- **The records**:

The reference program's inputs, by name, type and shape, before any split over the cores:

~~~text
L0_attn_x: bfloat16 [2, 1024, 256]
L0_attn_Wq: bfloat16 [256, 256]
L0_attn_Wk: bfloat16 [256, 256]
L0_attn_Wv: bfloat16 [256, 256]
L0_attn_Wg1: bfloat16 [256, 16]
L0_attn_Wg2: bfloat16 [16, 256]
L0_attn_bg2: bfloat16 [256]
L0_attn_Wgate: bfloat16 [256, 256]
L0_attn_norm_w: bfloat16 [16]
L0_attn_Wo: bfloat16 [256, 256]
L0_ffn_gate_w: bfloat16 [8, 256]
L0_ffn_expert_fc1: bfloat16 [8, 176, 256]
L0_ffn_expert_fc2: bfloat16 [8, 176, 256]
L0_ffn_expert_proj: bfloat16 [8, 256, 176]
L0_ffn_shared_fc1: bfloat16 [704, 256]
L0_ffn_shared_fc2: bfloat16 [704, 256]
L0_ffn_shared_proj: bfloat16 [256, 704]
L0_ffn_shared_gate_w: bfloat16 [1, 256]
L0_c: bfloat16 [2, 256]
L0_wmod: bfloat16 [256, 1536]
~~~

- **Task statement**: Exact copies are needed of the line with "L0_attn_bg2: bfloat16 [256]" and each line after it through the end of the material above.

- **Task answer**:
L0_attn_bg2: bfloat16 [256]
L0_attn_Wgate: bfloat16 [256, 256]
L0_attn_norm_w: bfloat16 [16]
L0_attn_Wo: bfloat16 [256, 256]
L0_ffn_gate_w: bfloat16 [8, 256]
L0_ffn_expert_fc1: bfloat16 [8, 176, 256]
L0_ffn_expert_fc2: bfloat16 [8, 176, 256]
L0_ffn_expert_proj: bfloat16 [8, 256, 176]
L0_ffn_shared_fc1: bfloat16 [704, 256]
L0_ffn_shared_fc2: bfloat16 [704, 256]
L0_ffn_shared_proj: bfloat16 [256, 704]
L0_ffn_shared_gate_w: bfloat16 [1, 256]
L0_c: bfloat16 [2, 256]
L0_wmod: bfloat16 [256, 1536]
~~~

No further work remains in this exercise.